NEW YORK-Hedge funds can't run or hide from regulators, and the accredited investor, anti-fraud and insider trading rules will be three of the key issues the Securities and Exchange Commission will focus on this year, Bruce Karpati, assistant regional director at the SEC told attendees at the National Investment Company Service Association's "Alternative Investments Conference" here last week.
The new proposed wealth standard would require investors to have minimum investable assets of $2.5 million, an increase from the $1 million current minimum, and would exclude real estate or closely held company stock. In addition, the SEC would increase the dollar amount every five years to adjust for inflation.
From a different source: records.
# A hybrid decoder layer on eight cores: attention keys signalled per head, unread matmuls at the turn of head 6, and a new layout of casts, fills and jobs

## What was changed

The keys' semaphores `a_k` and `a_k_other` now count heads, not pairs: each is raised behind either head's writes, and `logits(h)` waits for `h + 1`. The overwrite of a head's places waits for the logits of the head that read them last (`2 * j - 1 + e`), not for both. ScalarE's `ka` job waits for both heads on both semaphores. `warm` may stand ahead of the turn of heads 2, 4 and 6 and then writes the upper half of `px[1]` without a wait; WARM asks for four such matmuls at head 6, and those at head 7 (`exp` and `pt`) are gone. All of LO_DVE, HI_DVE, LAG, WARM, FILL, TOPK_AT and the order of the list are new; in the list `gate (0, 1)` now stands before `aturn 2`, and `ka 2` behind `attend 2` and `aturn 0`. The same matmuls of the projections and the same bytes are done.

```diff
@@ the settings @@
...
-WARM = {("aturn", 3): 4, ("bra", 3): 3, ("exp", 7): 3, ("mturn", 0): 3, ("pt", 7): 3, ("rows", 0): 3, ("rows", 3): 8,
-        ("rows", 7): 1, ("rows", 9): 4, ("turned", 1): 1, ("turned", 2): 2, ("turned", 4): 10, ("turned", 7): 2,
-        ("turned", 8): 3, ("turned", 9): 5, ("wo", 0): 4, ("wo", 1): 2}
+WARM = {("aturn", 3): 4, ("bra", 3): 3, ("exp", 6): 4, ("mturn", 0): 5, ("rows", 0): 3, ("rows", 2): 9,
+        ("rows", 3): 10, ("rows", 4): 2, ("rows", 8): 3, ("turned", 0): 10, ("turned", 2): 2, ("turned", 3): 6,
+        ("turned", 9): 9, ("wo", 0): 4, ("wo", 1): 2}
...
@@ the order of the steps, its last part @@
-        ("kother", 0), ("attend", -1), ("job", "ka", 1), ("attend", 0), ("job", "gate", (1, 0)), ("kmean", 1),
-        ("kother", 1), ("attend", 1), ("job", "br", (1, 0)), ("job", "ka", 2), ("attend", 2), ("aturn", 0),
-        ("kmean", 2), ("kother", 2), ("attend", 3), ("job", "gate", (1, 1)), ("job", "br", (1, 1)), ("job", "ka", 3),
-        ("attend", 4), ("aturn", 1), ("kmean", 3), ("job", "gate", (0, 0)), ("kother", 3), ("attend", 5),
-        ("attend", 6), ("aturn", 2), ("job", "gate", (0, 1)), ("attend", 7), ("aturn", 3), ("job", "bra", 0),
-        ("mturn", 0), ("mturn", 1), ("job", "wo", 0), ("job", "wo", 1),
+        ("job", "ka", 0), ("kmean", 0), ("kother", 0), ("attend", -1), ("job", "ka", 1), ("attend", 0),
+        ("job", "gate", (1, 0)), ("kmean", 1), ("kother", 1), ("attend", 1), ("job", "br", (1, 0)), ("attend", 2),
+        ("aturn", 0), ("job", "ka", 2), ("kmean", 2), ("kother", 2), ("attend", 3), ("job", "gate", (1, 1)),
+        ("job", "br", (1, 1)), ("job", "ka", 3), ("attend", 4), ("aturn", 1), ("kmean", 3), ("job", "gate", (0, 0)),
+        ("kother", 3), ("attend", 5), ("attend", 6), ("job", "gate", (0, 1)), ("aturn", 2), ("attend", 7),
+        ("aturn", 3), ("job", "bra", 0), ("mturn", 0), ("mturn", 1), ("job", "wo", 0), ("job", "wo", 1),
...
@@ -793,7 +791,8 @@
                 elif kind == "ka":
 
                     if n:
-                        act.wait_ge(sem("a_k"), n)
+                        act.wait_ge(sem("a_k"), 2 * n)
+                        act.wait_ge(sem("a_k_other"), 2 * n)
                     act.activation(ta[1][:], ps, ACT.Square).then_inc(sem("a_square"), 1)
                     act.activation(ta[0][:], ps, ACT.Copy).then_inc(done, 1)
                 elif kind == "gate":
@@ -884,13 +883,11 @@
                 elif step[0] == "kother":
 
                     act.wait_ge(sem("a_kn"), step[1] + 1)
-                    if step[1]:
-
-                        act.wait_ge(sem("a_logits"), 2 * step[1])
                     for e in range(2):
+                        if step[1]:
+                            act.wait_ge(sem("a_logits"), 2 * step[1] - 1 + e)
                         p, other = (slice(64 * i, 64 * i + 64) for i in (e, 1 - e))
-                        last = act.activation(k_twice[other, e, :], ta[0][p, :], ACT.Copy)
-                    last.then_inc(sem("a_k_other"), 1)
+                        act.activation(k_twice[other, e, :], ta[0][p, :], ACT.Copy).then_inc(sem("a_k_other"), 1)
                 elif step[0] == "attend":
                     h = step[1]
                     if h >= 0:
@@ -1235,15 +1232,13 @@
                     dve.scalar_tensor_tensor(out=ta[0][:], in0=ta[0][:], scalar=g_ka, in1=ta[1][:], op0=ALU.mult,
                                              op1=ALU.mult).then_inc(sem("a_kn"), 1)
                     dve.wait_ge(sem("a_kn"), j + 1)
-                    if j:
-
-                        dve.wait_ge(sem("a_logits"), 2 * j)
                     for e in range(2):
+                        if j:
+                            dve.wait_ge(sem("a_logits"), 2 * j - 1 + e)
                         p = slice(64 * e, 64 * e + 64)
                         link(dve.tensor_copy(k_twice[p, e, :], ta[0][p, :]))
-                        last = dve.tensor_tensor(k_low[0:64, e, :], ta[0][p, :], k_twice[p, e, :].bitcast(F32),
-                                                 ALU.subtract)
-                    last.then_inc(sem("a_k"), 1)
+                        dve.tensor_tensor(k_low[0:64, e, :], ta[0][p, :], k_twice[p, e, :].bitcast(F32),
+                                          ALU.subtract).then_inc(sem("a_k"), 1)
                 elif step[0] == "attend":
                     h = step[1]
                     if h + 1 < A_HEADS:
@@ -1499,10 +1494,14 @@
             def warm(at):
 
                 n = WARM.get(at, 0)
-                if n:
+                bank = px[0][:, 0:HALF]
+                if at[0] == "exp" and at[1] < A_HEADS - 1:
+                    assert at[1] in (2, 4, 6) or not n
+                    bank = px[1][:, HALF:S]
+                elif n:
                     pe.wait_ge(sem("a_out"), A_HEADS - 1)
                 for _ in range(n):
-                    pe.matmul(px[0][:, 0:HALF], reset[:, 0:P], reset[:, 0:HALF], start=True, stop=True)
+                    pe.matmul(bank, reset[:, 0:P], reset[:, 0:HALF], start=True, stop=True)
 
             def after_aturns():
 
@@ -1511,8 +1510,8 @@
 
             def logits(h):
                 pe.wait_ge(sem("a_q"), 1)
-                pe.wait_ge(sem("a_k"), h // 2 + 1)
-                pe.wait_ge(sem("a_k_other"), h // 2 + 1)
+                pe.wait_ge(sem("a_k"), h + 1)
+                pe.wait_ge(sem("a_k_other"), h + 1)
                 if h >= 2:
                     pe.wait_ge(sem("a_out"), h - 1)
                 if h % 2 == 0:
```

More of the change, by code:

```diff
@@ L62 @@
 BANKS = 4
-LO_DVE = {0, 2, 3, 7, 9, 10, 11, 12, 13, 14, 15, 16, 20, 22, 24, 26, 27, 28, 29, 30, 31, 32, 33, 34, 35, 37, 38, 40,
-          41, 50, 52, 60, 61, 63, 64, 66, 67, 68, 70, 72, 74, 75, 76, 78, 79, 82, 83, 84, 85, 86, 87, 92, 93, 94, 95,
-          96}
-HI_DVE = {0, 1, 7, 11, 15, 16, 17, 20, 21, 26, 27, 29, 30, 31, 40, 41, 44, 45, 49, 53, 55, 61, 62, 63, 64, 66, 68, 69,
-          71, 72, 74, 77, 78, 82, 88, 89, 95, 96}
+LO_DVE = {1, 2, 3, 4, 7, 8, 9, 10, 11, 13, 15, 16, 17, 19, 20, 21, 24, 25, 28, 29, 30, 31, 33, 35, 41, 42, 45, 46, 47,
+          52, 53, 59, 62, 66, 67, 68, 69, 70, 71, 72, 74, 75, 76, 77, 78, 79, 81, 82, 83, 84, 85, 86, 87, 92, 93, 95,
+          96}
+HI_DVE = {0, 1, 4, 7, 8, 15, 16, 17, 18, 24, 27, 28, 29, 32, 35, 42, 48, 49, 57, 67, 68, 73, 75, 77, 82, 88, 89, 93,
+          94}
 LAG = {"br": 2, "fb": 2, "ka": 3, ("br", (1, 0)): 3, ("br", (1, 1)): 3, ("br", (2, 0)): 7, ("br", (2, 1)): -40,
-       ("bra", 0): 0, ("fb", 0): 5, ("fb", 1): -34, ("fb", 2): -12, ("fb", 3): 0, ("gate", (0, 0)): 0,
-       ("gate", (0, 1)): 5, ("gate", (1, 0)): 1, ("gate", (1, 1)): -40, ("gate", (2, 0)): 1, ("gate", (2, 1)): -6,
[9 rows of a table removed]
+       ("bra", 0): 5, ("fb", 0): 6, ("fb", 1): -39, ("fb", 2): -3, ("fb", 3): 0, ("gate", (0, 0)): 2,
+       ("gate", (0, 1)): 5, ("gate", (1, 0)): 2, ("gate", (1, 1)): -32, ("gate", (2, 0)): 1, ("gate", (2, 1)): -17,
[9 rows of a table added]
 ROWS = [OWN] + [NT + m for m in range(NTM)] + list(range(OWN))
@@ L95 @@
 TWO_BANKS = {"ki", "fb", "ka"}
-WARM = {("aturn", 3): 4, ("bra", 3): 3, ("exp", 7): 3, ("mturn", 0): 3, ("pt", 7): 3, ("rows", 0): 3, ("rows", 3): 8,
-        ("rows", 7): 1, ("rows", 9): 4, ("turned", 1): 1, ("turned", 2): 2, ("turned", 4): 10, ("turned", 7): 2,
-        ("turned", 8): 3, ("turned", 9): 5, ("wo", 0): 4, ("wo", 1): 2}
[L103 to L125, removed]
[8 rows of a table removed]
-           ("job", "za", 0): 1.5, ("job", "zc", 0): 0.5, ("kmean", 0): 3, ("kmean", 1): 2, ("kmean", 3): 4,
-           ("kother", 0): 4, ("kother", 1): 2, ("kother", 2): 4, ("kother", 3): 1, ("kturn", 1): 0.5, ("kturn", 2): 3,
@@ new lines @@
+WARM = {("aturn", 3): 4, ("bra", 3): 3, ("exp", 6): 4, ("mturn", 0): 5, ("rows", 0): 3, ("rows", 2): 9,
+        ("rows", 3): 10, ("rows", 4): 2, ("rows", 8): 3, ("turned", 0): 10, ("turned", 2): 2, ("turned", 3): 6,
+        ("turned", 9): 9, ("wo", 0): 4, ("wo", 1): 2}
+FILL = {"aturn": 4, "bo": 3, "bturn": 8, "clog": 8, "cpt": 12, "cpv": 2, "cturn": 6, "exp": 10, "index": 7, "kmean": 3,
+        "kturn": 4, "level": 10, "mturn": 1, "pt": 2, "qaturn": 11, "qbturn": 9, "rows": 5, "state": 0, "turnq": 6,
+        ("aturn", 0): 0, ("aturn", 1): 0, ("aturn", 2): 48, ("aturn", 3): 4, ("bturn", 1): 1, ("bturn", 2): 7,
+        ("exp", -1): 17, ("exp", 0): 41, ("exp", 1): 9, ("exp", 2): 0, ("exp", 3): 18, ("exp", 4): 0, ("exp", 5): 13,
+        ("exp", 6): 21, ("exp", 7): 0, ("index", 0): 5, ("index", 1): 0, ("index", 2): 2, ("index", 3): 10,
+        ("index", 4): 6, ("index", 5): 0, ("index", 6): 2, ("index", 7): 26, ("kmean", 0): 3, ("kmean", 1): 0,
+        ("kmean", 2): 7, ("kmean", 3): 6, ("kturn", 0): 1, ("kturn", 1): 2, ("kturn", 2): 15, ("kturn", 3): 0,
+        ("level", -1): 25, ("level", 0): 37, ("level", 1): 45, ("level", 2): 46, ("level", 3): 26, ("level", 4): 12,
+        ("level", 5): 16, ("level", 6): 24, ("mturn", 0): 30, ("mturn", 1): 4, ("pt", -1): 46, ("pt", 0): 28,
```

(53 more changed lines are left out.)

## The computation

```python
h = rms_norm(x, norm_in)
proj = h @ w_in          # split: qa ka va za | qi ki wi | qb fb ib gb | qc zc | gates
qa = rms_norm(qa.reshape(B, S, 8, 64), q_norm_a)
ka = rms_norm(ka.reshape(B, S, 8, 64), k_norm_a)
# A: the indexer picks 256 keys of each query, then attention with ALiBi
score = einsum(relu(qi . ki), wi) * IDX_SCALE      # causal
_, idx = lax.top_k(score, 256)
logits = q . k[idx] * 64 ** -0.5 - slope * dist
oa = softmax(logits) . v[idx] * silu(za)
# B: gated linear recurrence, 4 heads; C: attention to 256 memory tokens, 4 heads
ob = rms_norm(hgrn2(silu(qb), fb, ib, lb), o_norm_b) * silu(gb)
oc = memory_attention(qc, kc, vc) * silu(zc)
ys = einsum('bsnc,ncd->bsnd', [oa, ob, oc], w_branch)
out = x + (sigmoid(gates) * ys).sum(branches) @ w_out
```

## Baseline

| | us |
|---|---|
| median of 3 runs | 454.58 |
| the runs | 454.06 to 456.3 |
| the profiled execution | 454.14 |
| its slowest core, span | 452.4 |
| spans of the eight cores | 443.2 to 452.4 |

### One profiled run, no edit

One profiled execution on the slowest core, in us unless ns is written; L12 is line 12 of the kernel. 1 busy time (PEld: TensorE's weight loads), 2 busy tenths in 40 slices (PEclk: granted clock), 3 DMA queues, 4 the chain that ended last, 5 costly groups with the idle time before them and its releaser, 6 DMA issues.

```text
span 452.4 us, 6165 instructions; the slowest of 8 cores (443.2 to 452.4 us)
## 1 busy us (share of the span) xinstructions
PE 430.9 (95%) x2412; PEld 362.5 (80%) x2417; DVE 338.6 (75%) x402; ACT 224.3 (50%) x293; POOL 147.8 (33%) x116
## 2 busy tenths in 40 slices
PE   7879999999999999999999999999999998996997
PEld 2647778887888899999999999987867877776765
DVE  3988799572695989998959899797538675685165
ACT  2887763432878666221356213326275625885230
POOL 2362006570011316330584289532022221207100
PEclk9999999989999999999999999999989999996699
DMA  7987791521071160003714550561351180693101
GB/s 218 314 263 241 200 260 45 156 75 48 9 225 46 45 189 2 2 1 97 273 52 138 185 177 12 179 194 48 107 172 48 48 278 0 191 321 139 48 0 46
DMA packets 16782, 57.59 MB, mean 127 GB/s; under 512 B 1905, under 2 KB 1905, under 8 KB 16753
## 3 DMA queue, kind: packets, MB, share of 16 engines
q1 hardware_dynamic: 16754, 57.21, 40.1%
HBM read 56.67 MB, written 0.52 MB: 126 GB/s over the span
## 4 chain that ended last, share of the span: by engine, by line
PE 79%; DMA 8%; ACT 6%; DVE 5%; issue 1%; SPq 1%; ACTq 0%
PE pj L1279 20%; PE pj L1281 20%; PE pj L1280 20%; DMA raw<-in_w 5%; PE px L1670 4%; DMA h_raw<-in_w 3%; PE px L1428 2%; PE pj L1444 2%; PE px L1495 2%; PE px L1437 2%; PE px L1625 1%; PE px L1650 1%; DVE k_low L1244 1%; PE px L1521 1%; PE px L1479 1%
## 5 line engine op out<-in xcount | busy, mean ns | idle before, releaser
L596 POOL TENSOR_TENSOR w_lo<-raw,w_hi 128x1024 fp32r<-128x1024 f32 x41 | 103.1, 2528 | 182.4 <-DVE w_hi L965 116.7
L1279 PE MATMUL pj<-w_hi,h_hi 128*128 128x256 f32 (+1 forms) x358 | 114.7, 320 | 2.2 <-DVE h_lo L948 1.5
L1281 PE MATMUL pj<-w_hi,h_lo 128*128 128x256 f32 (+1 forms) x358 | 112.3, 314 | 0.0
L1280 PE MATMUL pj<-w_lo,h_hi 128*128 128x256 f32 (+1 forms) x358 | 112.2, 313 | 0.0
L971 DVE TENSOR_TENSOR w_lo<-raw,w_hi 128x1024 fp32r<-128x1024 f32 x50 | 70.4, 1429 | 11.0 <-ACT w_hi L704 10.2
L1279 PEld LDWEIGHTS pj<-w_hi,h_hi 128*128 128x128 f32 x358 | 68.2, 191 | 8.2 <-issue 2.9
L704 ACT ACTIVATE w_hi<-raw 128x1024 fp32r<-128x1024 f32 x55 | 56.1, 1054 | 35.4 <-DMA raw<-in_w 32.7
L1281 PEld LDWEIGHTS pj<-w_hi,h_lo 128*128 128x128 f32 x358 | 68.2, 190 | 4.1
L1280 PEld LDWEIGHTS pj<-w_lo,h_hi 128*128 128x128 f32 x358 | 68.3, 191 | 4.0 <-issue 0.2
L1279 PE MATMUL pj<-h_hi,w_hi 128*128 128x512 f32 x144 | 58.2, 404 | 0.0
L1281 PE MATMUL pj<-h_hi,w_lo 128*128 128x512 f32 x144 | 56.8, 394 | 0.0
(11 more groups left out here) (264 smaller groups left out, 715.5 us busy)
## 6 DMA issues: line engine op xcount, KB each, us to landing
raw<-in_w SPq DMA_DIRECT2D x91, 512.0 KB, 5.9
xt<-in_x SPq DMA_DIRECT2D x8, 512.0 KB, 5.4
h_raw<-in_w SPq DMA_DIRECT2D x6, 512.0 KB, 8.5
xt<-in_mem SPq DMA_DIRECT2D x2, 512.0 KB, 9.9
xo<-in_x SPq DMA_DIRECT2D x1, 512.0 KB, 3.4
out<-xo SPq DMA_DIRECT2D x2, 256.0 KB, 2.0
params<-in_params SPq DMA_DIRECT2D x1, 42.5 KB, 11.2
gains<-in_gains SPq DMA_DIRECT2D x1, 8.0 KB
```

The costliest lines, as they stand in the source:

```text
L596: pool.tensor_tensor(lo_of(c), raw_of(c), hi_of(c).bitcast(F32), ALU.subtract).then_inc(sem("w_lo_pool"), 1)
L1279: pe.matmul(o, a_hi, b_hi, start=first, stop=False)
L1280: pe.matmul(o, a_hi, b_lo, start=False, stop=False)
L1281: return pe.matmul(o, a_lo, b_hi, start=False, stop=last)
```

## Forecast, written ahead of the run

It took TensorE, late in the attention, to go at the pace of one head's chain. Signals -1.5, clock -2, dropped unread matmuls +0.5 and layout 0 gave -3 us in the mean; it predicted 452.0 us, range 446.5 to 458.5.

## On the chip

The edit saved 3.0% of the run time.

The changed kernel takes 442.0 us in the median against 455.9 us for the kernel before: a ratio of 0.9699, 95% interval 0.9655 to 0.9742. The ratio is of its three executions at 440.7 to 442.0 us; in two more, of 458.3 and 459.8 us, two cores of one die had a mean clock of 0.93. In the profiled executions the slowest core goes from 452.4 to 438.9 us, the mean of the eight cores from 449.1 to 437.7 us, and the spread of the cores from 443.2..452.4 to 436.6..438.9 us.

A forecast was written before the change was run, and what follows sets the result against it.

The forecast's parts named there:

"It does help in making hedge funds more sophisticated type of investments," Karpati said, adding that he expects the proposal to get approved. Hedge funds are not required to check assets of clients, but it is a good-faith measure that they have the minimum monetary requirement, panelists noted.
Current hedge fund investors will be grandfathered in, noted Michael Tannenbaum, a partner with Tannenbaum Helpern Syracuse & Hirschtritt of New York.
The rule is not going to affect the industry that much, as the bulk of the money flowing into hedge funds is from large institutions, said Joel Press, managing director at Morgan Stanley Prime Brokerage, who was the keynote speaker at the conference.
However, smaller, start-up hedge funds will be affected by the new accreditation requirements, as they are already having trouble attracting assets, he said. And as a result, large hedge funds will continue to grow bigger, he noted.
Regulators will also examine insider trading at firms more closely this year. The SEC is going to look into making sure that traders do not have dual responsibilities of working on the trading desk and overseeing compliance rules, Karpati said.
Large companies such as Morgan Stanley and Goldman Sachs spend a lot of money on compliance and make sure there is no personal trading going on inside the firm, Press said. Although hedge funds do try to track insider trading to some degree, they should be more vigilant, as it is very easy to make an honest mistake, Press said.
If all the insider-trading cases against hedge funds were examined, and people looked at how many cases have been proven, they would see it's actually very little, Press countered.
Out of the insider-trading cases against hedge funds, only one or two hedge funds went out of business, and only a handful had to pay a fine, Press said. "Why do hedge funds get criticized for paying a fine, when the rest of the world pays fines all the time?" he questioned. "Hedge funds are the most pristine and least fraudulent firms in the financial industry," he said.
Contrary to popular belief, "this is a highly regulated industry, not a lightly regulated one," Press said. Virtually everything hedge funds do is in some way linked to regulations, he noted. He gave an example that prime brokerages are regulated, and when hedge funds do business with them, they are therefore regulated, as well.
Press warned against having side letters, stating "it is bad business." A side letter is separate from the offering memorandum that hedge funds give clients. It is an agreement between the advisor and select investors granting terms that are different than the standard offering document. It also states the fees the investor will pay for the services rendered by the fund manager. "All investors need to have the same rights and one investor can't receive more information than another," Press said.
"Side letters are really a detriment to other investors," Karpati agreed.
With respect to regulation and fund directors, more and more directors of hedge funds do not want to take on the responsibility and serve on boards, panelists noted.
Also, directors are increasingly requesting some type of insurance policy, and that is becoming expensive, Tannenbaum said. The insurance policy would not cover all losses, but would cover some of a director's defense cost, he said.
More and more directors are analyzing holdings in hedge fund portfolios, and are more experienced and qualified then before, said Craig Fulton, an associate at international offshore law firm Conyers Dill & Pearman of Bermuda.
As it stands now, directors who are uncomfortable with the nature of the fund they serve, consider resigning. That thinking is starting to shift, and now people are saying maybe they should consider firing the investment manager, instead of having the director leave, said Fulton.